Does the heart hurt - worry or not?
And it manifests itself in severe pain. But! Most often, pain is felt in the middle of the chest. The pains are strong, constricting, pressing, they can give in the left shoulder blade, or the left arm, or even under the jaw (also on the left). Alas, not so simple. There are painless forms of angina pectoris. This is a kind of trap. The patient does not feel any pain (maybe true, shortness of breath), and the process goes (ischemia increases, the myocardium suffers), and the final may be unexpected - a heart attack! It would seem out of the blue. Well, this is if the patient is not examined. This happens often. Therefore, my advice: if there is a predisposition to coronary heart disease, it is necessary to be examined.
Predisposition means prerequisites. These include diseases of the cardiovascular system in the family (close relatives) and in the patient himself (arterial hypertension, ischemic heart disease, heart attacks), obesity, diabetes, bad habits (primarily smoking, it is very conducive to intimal damage - the inner shell - vessels and provokes their hardening).In such situations, it is necessary to go to the therapist, cardiologist and be examined, without waiting for serious complications.

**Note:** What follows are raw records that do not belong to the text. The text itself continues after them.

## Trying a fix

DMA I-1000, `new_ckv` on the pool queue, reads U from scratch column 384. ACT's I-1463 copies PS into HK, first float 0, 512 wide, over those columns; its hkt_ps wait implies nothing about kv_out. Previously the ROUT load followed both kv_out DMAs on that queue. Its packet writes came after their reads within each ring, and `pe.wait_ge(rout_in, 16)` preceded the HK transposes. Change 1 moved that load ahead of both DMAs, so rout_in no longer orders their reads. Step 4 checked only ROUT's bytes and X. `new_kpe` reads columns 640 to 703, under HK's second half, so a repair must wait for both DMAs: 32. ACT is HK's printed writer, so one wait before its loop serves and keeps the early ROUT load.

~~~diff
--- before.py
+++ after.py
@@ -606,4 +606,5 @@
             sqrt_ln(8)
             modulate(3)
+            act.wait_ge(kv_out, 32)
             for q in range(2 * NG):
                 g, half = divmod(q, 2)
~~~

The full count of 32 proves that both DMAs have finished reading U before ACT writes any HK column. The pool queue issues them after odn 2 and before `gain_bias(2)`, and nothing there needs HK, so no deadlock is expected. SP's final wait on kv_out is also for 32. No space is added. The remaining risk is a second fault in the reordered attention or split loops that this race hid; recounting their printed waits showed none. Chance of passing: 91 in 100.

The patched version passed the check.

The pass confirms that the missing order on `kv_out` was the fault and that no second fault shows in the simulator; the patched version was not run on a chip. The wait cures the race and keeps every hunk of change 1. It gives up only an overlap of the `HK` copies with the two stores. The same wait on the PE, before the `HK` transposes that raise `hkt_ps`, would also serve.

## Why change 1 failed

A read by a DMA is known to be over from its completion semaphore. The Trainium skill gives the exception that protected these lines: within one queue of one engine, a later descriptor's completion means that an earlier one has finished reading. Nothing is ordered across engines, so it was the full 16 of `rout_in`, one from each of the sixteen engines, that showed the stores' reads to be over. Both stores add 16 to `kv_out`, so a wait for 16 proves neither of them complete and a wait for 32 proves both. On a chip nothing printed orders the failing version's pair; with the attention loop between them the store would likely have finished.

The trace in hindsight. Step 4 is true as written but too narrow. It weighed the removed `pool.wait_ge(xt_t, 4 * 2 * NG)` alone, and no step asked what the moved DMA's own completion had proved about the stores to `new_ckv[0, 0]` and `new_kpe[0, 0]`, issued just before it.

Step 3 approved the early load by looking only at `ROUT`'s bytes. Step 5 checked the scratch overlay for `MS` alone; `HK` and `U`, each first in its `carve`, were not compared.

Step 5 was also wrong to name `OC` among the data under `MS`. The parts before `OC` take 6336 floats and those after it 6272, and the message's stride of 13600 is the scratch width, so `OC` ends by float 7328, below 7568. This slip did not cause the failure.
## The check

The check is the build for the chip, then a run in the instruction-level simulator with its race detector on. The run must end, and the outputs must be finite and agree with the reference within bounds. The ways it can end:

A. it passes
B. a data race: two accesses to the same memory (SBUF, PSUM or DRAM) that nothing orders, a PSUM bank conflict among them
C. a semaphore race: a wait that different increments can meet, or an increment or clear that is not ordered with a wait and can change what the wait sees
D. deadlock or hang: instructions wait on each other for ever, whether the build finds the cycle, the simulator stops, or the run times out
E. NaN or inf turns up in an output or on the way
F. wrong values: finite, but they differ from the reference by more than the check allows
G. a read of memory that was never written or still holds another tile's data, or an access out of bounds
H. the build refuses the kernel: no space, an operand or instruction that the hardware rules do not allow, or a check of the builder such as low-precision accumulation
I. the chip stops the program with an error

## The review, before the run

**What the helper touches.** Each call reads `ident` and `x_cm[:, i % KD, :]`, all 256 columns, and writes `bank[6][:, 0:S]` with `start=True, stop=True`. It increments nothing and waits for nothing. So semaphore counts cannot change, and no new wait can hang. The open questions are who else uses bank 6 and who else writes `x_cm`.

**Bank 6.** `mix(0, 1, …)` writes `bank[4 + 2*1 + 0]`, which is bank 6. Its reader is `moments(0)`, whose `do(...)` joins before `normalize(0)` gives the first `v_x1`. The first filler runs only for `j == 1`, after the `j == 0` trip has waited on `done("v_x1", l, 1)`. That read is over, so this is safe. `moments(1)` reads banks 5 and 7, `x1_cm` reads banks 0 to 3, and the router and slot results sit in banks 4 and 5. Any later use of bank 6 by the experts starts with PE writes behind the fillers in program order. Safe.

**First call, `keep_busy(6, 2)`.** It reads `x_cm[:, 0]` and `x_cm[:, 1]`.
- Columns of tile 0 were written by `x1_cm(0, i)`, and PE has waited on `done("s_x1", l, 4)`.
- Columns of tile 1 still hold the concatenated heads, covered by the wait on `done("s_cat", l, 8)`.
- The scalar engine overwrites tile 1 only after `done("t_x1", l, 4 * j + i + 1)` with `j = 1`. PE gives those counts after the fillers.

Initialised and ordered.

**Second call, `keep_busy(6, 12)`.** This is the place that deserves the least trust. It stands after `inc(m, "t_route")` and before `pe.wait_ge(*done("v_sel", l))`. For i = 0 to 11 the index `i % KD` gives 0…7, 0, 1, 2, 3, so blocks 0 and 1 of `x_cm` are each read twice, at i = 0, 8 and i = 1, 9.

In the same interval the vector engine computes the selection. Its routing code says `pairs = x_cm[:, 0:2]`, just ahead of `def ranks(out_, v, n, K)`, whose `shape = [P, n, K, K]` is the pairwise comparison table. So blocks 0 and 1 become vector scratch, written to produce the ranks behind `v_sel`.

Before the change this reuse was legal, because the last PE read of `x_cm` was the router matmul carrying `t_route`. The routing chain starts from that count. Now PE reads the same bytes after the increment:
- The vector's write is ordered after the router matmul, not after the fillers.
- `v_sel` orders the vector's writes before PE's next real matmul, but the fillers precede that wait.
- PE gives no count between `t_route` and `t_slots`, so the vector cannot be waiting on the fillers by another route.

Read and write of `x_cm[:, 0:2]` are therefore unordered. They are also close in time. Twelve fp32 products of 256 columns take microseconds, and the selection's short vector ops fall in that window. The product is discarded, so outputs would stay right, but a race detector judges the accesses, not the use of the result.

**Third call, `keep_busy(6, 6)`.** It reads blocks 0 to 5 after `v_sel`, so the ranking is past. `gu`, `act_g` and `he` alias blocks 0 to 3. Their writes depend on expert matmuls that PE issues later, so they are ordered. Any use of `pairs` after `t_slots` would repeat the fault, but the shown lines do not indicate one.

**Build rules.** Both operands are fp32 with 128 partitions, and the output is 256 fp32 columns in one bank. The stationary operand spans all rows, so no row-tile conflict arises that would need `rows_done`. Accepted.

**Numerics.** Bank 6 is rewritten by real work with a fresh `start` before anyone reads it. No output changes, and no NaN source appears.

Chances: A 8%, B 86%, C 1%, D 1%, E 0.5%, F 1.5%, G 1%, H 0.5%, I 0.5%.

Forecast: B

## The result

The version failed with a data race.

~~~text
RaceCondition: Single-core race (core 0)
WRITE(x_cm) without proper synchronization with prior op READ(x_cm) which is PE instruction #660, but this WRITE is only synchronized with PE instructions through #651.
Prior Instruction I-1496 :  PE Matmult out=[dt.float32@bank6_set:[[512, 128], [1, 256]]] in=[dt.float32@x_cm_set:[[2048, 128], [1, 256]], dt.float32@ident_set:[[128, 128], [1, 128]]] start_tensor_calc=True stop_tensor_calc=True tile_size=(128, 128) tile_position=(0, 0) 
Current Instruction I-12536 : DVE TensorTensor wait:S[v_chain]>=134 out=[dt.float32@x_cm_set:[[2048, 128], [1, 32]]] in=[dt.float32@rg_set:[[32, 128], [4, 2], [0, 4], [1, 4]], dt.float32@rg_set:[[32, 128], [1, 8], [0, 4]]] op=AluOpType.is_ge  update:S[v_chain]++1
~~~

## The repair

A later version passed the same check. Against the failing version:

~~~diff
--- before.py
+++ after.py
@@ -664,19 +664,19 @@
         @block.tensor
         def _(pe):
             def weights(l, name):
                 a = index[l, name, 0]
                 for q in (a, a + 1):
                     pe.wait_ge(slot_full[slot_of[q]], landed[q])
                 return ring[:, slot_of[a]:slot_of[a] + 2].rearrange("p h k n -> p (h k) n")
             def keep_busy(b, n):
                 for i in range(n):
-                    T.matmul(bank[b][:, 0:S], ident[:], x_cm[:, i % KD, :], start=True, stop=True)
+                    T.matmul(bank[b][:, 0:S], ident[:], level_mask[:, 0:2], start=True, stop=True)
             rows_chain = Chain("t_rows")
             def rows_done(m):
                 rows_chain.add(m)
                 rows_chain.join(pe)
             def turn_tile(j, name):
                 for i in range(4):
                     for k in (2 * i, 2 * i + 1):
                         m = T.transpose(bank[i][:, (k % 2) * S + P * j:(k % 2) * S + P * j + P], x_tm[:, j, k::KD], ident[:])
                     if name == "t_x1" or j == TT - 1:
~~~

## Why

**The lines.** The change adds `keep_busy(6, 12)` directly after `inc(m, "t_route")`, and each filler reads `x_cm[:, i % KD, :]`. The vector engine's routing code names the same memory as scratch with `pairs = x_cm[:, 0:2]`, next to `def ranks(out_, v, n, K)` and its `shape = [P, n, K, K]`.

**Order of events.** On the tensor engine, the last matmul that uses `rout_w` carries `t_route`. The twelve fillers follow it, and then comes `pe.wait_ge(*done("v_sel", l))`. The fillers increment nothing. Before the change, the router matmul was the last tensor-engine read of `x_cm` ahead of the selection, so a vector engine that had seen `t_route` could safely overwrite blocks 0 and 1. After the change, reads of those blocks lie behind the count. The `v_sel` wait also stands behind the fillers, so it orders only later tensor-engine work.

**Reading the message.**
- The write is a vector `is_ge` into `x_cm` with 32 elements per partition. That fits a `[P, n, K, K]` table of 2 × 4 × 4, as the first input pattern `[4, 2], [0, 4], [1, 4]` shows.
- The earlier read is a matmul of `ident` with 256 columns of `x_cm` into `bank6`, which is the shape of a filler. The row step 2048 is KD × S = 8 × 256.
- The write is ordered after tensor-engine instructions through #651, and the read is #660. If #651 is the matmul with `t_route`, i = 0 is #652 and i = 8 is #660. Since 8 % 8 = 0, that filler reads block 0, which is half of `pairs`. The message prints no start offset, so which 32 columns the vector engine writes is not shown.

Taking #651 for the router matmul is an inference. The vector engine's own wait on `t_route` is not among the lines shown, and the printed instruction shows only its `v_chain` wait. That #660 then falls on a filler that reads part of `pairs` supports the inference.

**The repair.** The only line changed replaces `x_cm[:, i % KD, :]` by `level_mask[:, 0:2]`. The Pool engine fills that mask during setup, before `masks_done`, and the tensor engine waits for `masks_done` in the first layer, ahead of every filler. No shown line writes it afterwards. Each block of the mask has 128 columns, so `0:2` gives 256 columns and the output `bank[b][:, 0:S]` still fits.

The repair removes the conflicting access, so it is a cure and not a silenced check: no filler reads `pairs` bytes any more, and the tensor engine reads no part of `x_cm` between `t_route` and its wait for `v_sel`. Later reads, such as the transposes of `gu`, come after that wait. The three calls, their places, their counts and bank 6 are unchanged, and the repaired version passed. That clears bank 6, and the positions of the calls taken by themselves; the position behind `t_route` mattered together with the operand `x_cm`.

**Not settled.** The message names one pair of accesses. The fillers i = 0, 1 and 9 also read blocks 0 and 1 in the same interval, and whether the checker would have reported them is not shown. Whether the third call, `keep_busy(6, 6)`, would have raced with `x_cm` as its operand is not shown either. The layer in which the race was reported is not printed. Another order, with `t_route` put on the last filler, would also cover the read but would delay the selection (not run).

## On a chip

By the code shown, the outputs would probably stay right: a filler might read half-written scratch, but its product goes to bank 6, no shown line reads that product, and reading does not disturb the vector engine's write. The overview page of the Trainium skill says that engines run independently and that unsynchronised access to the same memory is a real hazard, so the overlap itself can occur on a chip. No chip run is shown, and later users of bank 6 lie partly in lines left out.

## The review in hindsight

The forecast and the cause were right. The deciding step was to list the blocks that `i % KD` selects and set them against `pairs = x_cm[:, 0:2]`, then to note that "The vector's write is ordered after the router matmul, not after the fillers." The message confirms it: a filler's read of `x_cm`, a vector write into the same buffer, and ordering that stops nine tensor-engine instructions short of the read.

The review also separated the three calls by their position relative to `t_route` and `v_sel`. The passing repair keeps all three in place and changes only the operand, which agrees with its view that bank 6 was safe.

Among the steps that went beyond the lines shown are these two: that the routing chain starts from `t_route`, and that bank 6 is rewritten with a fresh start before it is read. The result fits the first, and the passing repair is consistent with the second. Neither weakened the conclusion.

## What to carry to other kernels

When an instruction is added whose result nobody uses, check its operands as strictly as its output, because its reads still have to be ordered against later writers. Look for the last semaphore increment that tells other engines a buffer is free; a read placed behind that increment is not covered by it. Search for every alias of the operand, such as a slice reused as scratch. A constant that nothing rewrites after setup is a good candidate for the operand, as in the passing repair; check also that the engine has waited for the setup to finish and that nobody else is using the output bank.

And now let's talk about pseudo-cardiology
Two main groups of causes can cause pain in the chest. First of all, it is the spine. More precisely, not the spine itself, but various pathological changes in it. These include posture disorders, curvature (scoliosis, kyphosis), osteochondrosis (changes in the intervertebral discs), intercostal neuralgia of the most diverse origin.
The pains that are caused by diseases of the spine are, as a rule, short-term in nature (they are intermittent, though recurring pains), more often stitching (but there may be burning, irritating, with backache). In general, the nature of pain - this concept is extremely subjective. Who feels like, who describes how (sometimes he paints in a very colorful and verbose manner). Localization of pain is predominantly punctual, in any case, clearly defined (in some cases, the patient can indicate with a finger where it hurts). One more thing. Such pains (associated with the spine, like intercostal neuralgia) are mostly associated with breathing.That is, they can increase with a deep breath.
The next very large group is the pathology of the upper part of the gastrointestinal tract. There are a lot of organs in this part of our body. We list them: the stomach, duodenum, pancreas, gallbladder, lower esophagus. The pathology of any of these organs can give pain in the chest, including the chest.
Why is this possible: a particular organ hurts, and we feel pain elsewhere? And perhaps this is due to the presence of a huge number of nerve branches, which are available in the abdominal cavity, in the abdomen as a whole and in the epigastric region (under the spoon), where the solar plexus is located. Therefore, it often happens that a patient with cholelithiasis in a state of attack can be hospitalized with a diagnosis of "myocardial infarction", so similar is the clinical picture. And only the electrocardiogram will put everything in its place.
The pains in the pathology of the upper part of the gastrointestinal tract can be very different in intensity (weak, strong), and in nature (aching, pressing, sawing, tearing), but they are no longer so limited and the area of these pains is blurred. More often, patients are shown with a palm rather than a finger.And with examination and further examination (at least - ultrasound of the abdominal cavity), changes in the internal organs are inevitably revealed.